● Task instructions: With the records below as your source, retype each line exactly from the top down to the line that contains "return (x - m) / jnp.sqrt(v + eps)", and include that line.

● Recorded data:
______________________________
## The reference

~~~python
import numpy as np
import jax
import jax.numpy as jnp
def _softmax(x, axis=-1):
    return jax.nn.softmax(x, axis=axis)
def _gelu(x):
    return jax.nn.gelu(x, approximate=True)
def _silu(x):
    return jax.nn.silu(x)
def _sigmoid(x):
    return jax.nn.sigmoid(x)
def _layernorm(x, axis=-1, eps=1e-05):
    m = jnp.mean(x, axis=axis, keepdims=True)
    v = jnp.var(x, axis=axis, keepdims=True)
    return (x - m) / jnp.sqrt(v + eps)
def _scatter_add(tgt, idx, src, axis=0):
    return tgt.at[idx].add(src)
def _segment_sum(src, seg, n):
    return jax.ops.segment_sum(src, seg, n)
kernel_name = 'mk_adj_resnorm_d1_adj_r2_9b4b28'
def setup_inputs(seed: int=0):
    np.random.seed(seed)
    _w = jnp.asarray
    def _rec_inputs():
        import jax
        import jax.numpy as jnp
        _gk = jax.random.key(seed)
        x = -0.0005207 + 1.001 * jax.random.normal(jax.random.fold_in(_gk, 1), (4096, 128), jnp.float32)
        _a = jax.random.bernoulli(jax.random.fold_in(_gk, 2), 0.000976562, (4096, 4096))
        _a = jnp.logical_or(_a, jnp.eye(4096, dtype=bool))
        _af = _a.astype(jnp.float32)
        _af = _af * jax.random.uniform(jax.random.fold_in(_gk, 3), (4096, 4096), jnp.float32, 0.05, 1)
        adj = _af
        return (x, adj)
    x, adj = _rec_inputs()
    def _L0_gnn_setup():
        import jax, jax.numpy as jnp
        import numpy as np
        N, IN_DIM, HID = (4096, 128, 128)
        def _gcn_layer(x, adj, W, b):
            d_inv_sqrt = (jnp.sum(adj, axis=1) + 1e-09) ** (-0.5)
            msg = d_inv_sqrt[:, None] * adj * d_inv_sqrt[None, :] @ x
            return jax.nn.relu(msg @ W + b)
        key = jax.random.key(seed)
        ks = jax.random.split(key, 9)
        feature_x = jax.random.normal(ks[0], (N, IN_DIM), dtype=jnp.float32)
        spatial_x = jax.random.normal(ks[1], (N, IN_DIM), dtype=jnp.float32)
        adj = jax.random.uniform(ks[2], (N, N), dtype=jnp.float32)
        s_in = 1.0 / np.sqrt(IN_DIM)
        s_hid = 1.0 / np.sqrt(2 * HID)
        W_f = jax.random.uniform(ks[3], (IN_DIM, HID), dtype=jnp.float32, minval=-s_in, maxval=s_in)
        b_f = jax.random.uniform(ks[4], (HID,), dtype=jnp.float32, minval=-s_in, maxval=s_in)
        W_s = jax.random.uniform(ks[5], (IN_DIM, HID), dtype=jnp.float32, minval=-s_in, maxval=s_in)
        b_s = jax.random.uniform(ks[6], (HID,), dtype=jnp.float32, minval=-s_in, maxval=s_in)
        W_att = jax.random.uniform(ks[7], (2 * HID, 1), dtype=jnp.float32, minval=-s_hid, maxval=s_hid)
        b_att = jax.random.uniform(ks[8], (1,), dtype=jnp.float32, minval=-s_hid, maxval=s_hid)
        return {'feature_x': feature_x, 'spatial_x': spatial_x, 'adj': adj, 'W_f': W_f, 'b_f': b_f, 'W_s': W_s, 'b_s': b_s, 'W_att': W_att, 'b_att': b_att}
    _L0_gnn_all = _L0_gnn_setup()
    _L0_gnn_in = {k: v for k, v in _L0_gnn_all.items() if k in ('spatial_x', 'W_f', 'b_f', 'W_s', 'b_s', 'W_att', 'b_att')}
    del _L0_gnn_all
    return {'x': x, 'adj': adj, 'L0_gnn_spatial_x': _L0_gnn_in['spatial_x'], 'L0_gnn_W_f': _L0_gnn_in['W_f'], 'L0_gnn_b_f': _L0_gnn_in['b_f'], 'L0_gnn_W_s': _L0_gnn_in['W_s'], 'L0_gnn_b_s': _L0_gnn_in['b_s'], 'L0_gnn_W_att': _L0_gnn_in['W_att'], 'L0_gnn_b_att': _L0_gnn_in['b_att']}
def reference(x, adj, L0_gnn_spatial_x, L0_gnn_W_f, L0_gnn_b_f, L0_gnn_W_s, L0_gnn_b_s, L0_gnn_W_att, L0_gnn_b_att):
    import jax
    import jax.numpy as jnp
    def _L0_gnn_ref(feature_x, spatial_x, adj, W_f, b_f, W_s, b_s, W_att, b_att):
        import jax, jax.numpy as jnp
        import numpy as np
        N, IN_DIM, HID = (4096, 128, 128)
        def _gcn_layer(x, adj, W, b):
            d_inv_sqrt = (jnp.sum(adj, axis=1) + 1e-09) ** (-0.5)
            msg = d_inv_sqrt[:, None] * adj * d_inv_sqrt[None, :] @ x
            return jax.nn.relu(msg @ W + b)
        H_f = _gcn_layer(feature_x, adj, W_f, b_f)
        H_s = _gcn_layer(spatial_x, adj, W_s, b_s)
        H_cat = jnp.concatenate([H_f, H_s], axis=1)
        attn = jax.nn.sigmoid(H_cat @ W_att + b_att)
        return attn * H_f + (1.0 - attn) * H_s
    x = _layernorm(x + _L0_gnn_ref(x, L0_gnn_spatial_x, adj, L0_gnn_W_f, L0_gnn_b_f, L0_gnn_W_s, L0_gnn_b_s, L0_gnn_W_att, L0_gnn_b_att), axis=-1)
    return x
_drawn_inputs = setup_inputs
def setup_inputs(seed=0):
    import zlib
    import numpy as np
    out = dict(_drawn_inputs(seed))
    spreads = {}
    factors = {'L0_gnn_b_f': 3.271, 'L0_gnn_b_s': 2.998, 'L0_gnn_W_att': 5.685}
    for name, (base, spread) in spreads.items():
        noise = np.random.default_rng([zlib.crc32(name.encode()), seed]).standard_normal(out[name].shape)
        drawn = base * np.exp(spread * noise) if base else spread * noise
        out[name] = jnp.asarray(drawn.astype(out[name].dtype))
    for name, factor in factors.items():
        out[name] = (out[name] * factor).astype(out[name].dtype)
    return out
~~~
______________________________
● Reply to the task:
## The reference

~~~python
import numpy as np
import jax
import jax.numpy as jnp
def _softmax(x, axis=-1):
    return jax.nn.softmax(x, axis=axis)
def _gelu(x):
    return jax.nn.gelu(x, approximate=True)
def _silu(x):
    return jax.nn.silu(x)
def _sigmoid(x):
    return jax.nn.sigmoid(x)
def _layernorm(x, axis=-1, eps=1e-05):
    m = jnp.mean(x, axis=axis, keepdims=True)
    v = jnp.var(x, axis=axis, keepdims=True)
    return (x - m) / jnp.sqrt(v + eps)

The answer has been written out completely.